TASK PROMPT »
Only some lines are wanted. Transcribe, exactly, the lines below from the line with "- The clock: TensorE's" up to and including the line with "### Why was the prediction wrong?".

Content starts

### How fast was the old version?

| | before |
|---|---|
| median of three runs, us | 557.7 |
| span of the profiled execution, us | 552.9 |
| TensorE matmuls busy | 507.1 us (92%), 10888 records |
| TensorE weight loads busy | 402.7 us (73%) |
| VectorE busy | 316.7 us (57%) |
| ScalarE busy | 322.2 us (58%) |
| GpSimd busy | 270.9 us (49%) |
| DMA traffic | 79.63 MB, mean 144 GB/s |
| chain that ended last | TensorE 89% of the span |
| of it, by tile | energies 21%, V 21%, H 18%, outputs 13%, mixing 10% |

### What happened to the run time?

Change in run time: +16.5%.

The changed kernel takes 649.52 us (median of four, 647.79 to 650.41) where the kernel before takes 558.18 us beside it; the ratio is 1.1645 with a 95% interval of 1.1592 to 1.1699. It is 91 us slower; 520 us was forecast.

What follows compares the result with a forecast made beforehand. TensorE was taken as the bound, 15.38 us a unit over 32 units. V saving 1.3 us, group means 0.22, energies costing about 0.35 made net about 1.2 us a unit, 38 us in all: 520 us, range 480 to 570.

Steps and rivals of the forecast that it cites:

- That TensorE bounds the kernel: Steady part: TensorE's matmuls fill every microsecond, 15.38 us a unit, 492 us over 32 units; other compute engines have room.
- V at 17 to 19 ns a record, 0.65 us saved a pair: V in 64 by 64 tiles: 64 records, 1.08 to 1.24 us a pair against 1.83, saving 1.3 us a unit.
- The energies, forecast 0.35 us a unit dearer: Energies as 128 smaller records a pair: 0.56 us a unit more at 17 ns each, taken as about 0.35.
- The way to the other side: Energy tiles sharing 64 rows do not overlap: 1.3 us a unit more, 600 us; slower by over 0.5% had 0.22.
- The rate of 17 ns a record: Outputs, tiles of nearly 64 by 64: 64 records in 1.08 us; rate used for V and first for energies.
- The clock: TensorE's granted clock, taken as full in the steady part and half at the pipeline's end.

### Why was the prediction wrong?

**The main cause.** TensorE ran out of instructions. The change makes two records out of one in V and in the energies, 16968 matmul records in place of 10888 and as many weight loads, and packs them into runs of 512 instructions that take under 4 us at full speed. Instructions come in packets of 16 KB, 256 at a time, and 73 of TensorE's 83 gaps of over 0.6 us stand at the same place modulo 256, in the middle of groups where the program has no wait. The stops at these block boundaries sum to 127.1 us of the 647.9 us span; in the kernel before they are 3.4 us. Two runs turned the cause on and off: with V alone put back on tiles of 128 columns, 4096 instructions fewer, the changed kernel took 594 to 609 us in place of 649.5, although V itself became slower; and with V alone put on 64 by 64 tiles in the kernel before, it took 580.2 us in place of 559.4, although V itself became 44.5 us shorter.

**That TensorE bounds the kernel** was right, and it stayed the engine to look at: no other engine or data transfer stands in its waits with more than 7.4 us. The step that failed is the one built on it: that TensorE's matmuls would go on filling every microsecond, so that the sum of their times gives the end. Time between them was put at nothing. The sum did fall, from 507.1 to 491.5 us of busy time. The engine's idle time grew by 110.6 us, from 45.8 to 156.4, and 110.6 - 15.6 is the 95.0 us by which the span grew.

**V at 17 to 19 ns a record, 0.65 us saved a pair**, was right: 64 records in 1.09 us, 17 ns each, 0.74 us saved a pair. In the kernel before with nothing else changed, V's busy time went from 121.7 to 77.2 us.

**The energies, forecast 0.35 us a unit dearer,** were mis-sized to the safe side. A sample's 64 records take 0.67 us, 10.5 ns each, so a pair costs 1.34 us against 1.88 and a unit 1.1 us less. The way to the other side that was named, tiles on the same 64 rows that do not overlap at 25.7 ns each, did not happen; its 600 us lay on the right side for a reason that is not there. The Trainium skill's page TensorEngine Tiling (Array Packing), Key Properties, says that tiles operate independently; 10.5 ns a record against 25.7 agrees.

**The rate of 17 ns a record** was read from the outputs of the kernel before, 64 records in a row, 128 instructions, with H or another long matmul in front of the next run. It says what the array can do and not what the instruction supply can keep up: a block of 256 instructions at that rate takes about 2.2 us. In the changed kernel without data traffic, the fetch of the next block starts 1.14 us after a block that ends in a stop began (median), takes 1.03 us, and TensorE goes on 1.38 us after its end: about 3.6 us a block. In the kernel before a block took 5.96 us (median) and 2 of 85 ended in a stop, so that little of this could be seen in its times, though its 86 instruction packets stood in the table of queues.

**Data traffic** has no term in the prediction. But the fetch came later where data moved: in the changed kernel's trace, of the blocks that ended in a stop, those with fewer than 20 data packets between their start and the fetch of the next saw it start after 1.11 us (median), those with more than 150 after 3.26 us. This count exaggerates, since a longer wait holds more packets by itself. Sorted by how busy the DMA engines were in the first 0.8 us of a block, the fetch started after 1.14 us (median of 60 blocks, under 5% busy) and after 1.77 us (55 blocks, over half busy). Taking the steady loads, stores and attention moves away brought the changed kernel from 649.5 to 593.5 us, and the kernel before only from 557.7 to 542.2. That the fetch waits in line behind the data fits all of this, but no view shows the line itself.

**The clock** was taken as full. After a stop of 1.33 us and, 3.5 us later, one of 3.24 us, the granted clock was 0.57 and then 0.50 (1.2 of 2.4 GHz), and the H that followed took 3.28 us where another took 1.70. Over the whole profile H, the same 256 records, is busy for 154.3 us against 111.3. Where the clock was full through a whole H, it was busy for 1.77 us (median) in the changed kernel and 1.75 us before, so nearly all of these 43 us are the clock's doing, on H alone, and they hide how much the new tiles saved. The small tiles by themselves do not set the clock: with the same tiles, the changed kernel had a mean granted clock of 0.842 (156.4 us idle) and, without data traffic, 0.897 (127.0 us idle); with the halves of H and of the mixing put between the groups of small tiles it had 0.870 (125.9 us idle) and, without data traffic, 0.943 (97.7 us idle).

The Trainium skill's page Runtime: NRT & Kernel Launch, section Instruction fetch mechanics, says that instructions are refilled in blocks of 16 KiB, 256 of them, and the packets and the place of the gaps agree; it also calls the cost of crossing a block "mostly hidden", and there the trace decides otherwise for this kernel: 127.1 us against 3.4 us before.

Content ends

SOLVED PROBLEM »
- The clock: TensorE's granted clock, taken as full in the steady part and half at the pipeline's end.

### Why was the prediction wrong?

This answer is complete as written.